[EXERCISE PROMPT]
From the line containing "- A second wait" down to the last line of the material, return those lines verbatim and only those.

════

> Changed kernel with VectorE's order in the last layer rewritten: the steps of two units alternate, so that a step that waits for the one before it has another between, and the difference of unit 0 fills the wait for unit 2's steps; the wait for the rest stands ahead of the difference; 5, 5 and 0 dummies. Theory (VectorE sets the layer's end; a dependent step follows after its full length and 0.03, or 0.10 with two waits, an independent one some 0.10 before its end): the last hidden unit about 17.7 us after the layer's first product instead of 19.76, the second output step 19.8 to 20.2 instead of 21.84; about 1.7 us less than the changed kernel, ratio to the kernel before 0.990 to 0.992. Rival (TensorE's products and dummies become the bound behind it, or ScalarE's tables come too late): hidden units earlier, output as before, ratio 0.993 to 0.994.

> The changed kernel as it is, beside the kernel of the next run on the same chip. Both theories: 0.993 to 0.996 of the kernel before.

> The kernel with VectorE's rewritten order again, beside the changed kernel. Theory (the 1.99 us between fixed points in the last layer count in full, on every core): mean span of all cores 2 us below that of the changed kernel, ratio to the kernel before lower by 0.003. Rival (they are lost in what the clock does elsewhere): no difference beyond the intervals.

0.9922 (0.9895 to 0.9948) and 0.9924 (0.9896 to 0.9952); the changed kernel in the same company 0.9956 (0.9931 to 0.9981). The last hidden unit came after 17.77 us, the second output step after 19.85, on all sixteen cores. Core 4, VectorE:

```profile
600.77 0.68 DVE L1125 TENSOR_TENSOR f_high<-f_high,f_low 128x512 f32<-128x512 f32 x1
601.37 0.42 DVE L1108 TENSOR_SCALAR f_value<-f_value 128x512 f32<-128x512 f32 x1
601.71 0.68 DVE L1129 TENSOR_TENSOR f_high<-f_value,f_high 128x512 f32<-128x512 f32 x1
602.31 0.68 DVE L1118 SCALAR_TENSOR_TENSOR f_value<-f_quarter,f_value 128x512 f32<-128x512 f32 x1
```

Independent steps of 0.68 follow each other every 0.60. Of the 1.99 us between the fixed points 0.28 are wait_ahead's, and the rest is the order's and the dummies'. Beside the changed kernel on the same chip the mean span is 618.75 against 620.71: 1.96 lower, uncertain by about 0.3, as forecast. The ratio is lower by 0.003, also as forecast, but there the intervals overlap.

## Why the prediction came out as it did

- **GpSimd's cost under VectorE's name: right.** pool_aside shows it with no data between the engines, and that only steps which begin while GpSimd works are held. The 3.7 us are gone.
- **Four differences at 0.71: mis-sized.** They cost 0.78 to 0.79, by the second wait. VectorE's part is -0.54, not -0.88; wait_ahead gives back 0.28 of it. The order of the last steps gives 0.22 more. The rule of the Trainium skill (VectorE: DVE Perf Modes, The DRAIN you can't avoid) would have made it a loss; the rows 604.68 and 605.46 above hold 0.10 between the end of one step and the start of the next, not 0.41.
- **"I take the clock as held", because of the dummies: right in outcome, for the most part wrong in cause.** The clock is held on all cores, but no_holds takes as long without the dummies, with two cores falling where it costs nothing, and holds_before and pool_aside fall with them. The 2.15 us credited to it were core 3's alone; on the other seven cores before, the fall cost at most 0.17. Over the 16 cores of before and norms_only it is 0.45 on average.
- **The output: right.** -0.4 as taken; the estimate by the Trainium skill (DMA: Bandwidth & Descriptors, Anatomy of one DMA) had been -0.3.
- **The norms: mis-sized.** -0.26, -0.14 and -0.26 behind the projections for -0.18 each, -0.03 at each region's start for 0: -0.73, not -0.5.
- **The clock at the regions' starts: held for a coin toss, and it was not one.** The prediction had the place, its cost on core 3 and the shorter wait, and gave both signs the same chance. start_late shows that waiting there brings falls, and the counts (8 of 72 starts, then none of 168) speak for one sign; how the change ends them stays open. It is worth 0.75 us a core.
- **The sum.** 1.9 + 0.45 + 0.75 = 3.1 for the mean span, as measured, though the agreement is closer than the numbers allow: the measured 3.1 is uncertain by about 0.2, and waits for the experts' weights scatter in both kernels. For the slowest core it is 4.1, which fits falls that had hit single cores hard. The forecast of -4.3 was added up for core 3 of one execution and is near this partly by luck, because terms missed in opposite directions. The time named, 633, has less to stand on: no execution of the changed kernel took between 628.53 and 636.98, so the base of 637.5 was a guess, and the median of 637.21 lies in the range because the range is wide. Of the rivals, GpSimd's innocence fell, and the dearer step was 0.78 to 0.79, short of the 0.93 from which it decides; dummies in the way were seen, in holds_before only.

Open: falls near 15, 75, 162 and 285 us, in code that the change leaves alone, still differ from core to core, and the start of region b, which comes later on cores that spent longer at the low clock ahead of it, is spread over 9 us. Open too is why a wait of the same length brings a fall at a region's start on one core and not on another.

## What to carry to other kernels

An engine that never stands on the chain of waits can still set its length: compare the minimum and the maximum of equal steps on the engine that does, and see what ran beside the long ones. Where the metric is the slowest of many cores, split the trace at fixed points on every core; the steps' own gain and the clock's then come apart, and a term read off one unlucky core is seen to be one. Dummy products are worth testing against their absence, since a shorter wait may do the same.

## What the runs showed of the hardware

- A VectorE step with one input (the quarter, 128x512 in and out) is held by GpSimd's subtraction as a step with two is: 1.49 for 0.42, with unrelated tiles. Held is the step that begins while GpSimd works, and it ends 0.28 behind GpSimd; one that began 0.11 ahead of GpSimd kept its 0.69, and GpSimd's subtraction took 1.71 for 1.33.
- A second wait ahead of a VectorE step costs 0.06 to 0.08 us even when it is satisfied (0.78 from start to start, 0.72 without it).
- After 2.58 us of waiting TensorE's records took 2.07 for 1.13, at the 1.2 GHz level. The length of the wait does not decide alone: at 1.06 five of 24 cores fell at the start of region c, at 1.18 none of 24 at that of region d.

════

[ANSWER TO THE EXERCISE]
- A second wait ahead of a VectorE step costs 0.06 to 0.08 us even when it is satisfied (0.78 from start to start, 0.72 without it).
- After 2.58 us of waiting TensorE's records took 2.07 for 1.13, at the 1.2 GHz level. The length of the wait does not decide alone: at 1.06 five of 24 cores fell at the start of region c, at 1.18 none of 24 at that of region d.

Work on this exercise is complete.